Grünes Licht für Bundesliga

Restart-Reaktionen: "Gutes Zeichen für den Sport"

06. Mai 2020 - 22:34 Uhr

So fallen die Reaktionen auf die Restart-Entscheidung aus

Es ist von oberster Stelle abgesegnet. Angela Merkel und die Länderchefs haben am Mittwoch eine Wiederaufnahme der Bundesliga-Saison ermöglicht. Wenige Stunden später legte sich die DFL auf den 15. Mai als neuen Starttermin fest. Nicht nur Entscheidungsträger aus dem Fußball sind froh über das Grüne Licht aus Berlin. Kritik gibt es hingegen von Seiten der Grünen und von Gesundheitspolitiker Karl Lauterbach (SPD). Die Reaktionen von Oliver Mintzlaff (RB Leipzig), Fredi Bobic (Eintracht Frankfurt) und Alexander Wehrle (1. FC Köln) sehen Sie im Video.
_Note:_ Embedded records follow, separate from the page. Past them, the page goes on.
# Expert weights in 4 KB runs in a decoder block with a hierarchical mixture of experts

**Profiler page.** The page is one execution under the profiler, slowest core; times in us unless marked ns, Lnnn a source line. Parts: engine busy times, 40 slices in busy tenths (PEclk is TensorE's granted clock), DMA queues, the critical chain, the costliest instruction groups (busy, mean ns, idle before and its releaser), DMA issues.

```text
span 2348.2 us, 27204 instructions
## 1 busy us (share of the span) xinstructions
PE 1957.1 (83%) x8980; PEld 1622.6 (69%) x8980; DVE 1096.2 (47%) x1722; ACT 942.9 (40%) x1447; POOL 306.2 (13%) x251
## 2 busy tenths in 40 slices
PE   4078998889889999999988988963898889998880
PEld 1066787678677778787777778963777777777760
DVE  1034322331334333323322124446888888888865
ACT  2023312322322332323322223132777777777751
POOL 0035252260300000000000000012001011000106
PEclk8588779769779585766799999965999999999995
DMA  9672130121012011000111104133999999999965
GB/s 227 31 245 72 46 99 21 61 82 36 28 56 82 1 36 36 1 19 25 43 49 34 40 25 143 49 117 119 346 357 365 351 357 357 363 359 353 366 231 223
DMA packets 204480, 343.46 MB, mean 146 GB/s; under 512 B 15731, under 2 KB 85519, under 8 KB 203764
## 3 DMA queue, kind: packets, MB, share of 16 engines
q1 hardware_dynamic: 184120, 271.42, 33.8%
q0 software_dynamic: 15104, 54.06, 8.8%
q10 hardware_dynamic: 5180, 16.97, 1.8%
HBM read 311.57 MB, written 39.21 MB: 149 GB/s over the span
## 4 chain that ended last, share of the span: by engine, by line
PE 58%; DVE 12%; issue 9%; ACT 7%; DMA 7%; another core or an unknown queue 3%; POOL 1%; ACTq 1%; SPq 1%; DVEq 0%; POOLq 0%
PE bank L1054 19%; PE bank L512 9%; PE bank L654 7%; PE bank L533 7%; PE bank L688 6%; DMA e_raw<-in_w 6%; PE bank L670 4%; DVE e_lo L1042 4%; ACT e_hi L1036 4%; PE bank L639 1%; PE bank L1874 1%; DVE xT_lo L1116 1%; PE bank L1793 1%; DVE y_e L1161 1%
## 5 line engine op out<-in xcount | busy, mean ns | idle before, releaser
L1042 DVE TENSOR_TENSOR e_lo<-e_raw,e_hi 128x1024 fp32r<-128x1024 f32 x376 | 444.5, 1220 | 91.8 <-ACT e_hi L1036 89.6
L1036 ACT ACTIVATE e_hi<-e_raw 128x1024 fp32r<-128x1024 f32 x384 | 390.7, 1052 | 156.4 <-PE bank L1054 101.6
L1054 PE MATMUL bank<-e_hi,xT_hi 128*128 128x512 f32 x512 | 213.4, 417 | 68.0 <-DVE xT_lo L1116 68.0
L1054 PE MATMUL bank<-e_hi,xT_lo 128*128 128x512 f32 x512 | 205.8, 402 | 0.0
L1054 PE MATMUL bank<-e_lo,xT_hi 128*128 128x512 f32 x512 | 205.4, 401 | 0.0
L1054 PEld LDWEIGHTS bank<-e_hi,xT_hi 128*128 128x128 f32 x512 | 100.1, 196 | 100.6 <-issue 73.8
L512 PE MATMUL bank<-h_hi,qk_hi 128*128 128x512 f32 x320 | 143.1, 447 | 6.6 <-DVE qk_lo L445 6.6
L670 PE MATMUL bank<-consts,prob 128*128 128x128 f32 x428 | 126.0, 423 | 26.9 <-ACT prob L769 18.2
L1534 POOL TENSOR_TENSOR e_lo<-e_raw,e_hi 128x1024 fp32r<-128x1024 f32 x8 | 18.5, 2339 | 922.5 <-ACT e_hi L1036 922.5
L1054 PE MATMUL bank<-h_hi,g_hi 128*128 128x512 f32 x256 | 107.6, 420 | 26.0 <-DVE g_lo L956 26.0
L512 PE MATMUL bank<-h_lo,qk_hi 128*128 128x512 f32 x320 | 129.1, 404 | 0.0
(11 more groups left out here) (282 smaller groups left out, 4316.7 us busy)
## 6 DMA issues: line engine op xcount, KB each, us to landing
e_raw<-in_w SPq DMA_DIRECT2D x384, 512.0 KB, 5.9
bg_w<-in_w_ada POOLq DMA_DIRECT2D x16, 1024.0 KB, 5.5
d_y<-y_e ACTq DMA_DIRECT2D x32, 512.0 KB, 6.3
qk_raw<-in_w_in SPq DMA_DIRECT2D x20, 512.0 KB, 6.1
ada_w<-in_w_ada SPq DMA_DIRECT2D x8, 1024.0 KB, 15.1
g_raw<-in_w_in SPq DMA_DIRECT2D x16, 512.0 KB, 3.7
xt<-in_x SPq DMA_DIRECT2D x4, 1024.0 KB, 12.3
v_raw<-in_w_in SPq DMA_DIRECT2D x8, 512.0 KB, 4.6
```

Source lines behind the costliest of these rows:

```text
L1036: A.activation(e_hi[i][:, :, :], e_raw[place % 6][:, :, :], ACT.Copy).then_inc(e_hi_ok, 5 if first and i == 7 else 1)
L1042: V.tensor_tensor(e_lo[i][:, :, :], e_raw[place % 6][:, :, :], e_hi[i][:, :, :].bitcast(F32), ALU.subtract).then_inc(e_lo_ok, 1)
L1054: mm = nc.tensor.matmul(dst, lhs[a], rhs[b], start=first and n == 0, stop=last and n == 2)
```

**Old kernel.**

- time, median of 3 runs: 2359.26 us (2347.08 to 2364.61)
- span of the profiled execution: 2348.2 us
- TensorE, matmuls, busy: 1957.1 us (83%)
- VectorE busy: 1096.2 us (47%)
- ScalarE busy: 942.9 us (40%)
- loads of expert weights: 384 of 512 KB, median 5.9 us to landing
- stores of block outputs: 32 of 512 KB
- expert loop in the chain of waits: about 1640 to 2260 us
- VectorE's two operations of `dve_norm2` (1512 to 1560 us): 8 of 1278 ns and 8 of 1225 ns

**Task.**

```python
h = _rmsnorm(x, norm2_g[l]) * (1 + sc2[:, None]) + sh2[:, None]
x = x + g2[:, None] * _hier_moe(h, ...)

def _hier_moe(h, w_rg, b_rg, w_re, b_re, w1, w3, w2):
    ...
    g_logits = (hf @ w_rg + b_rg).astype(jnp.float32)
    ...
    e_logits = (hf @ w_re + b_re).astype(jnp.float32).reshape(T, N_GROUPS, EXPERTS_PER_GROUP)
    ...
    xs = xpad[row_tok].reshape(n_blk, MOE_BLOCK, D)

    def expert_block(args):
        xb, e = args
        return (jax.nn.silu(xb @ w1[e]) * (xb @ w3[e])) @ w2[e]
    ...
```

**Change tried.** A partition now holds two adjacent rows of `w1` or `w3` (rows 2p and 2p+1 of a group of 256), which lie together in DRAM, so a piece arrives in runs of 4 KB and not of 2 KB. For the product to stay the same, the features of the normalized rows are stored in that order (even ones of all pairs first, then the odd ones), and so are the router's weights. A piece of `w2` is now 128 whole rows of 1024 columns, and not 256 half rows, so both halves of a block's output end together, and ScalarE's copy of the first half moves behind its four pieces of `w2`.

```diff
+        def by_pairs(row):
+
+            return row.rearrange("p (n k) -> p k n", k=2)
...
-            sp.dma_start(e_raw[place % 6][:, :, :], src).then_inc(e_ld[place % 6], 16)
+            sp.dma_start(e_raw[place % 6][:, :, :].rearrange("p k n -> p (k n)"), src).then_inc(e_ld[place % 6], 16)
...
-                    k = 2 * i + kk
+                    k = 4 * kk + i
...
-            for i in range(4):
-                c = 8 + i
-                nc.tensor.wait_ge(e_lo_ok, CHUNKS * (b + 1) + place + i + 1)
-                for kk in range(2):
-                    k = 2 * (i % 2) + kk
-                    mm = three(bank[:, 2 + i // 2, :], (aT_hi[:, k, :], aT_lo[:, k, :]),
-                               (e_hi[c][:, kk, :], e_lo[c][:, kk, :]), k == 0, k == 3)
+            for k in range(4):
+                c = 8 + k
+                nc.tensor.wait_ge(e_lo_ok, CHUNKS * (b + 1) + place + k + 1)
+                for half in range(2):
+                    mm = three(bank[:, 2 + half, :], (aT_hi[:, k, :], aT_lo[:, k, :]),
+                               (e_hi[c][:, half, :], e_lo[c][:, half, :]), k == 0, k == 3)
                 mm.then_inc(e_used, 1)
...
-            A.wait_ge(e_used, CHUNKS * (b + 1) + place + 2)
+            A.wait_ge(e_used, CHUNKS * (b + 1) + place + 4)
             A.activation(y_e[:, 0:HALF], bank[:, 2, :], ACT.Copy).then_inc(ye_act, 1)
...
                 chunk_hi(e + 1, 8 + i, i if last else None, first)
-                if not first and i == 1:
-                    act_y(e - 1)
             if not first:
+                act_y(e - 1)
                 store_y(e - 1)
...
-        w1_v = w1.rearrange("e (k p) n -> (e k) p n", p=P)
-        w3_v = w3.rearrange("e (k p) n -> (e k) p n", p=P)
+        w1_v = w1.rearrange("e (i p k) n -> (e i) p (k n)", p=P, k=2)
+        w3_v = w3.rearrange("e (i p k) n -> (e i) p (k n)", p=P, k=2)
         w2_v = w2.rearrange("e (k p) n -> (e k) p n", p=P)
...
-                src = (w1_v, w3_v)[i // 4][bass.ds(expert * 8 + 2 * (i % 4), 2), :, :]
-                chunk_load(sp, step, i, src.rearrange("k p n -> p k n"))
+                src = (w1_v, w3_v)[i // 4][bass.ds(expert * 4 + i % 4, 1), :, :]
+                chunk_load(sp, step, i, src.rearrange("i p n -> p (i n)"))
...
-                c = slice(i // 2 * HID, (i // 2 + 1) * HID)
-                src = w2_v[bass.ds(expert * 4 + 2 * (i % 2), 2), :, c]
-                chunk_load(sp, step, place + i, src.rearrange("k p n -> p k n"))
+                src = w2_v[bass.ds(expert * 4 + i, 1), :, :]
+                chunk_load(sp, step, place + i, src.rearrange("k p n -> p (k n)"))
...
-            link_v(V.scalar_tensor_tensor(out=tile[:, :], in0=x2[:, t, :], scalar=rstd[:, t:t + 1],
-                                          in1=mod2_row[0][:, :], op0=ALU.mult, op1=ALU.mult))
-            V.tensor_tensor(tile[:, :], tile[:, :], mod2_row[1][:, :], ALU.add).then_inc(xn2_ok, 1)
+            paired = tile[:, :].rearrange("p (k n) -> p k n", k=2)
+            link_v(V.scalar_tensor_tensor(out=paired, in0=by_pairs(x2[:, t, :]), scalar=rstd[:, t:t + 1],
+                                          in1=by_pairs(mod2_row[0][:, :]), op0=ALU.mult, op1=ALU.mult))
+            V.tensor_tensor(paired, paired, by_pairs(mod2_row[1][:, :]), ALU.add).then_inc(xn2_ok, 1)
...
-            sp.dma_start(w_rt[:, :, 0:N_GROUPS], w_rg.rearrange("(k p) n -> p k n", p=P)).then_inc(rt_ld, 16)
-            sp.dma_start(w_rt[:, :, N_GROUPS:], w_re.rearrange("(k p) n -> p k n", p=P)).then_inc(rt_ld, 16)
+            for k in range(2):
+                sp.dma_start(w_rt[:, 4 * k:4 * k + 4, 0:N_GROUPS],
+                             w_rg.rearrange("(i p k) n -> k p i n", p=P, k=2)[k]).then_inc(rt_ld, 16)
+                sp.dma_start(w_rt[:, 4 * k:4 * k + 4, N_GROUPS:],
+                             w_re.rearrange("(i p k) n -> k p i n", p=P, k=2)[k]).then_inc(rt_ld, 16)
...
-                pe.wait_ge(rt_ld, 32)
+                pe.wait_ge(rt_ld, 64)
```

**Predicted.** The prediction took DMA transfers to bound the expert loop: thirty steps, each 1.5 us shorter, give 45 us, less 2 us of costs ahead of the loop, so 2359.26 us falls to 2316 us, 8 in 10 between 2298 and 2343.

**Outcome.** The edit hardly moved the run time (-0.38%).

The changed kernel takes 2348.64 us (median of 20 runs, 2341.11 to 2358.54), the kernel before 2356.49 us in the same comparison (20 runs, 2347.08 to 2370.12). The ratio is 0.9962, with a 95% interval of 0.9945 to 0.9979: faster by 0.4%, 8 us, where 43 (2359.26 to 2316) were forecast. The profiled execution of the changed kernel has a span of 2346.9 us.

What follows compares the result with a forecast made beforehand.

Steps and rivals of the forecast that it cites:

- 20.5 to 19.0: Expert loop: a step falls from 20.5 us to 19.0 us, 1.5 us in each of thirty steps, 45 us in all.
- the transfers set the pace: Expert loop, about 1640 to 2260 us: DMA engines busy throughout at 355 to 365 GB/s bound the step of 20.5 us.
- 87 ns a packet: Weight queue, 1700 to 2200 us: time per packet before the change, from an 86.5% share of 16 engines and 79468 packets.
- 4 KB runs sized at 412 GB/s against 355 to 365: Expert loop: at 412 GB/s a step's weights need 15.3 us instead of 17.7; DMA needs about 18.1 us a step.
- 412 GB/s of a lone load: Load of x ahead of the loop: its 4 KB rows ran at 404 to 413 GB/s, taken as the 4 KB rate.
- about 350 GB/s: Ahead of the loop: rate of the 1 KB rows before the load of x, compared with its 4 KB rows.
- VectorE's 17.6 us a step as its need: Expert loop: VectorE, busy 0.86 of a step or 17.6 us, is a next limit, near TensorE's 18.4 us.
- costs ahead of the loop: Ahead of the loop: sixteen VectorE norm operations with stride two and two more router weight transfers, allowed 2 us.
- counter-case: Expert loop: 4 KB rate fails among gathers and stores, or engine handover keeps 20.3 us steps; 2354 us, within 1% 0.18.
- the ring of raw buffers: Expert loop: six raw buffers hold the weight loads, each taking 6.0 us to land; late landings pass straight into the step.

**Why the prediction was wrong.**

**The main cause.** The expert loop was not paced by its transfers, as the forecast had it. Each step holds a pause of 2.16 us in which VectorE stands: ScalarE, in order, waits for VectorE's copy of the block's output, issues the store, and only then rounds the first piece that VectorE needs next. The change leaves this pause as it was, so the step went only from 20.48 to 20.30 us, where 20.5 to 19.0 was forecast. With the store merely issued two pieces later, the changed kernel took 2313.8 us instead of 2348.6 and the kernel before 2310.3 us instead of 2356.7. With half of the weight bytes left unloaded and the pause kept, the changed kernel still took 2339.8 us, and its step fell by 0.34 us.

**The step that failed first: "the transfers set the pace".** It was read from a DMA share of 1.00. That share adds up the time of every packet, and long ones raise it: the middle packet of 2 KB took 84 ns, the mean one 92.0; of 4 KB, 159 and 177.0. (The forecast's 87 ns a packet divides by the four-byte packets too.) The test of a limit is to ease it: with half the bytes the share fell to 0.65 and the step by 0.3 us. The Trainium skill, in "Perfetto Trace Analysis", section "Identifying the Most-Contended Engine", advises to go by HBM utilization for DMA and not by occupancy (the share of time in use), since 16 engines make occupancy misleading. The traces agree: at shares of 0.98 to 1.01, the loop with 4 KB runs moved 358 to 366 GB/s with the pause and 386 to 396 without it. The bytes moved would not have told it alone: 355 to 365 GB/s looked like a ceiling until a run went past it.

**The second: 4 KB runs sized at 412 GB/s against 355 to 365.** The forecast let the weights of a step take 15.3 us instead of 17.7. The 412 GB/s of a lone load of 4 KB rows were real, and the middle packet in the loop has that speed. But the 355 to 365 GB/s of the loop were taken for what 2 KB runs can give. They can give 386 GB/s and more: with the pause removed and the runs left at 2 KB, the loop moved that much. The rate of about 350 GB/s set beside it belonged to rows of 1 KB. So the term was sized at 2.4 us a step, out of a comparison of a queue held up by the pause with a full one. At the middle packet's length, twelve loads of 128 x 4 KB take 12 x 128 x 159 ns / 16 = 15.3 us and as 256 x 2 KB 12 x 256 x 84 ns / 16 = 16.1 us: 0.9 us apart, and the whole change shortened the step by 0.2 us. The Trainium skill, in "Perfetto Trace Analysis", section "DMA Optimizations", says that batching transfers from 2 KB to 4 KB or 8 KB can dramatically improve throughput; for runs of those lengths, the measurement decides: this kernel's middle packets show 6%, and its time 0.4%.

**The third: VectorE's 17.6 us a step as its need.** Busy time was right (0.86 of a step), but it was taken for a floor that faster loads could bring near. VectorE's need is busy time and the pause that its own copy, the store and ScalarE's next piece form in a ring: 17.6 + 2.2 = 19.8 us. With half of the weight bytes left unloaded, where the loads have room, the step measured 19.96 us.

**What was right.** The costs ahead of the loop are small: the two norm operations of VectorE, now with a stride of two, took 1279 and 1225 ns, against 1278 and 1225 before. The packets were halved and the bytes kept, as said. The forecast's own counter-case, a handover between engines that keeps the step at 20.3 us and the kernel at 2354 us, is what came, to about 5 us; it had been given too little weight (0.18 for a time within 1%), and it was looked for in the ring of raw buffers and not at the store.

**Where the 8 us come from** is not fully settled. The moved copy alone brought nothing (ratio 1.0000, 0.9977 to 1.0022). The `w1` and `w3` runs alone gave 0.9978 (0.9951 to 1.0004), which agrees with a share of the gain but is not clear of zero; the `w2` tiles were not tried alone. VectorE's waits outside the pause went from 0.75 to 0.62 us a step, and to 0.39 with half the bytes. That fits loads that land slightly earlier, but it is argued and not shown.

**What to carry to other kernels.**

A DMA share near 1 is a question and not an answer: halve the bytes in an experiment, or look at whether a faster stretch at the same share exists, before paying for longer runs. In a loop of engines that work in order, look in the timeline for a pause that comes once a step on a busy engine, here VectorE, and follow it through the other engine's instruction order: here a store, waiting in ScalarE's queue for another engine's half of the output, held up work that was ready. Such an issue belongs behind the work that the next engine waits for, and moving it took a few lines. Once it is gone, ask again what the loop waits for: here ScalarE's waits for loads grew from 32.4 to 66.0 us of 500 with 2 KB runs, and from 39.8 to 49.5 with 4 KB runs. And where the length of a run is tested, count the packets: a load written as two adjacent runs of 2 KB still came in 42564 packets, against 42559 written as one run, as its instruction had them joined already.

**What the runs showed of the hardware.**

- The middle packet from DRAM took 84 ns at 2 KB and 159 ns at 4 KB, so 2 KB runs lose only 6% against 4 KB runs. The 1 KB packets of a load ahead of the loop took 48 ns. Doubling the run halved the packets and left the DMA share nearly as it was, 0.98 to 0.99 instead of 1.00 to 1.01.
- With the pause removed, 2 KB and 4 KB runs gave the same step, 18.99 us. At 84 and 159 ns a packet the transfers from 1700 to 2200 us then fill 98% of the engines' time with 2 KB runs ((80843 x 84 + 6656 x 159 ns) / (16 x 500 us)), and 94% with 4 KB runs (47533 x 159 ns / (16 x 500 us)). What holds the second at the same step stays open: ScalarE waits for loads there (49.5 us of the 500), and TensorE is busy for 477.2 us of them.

Löw froh, dass wieder Wettkampfmodus herrscht

Fritz Keller (DFB-Präsident): "Die Entscheidung ist ein Vertrauensbeweis der Gesundheitsbehörden und der Politik, für den wir dankbar sind. Es ist ein erster Schritt, Sport wieder sichtbar stattfinden zu lassen, der Hoffnung darauf macht, dass der Fußball sukzessive wieder in den Alltag der Menschen zurückkehrt, wenngleich zunächst via Fernsehübertragungen in die Wohnzimmer.

Wir gehen davon aus, dass in diese Öffnung neben der Bundesliga und 2. Bundesliga auch unter dem Aspekt der Gleichbehandlung von Berufsfußballerinnen und -fußballern ebenso die unter dem Dach des DFB organisierten Profispielklassen der 3. Liga und der Frauen-Bundesliga sowie der DFB-Pokalwettbewerb grundsätzlich eingeschlossen sind, zumal das gemeinsam von DFB und DFL erarbeitete Hygienekonzept selbstverständlich auch dort vollumfänglich umgesetzt wird.

Ein gutes Zeichen für den Breitensport ist auch die schrittweise geplante Öffnung der Freiluftsportanlagen, die unseren Amateurvereinen die Möglichkeit gibt, den Trainingsbetrieb unter Auflagen und in Kleingruppen nach und nach wieder aufzunehmen."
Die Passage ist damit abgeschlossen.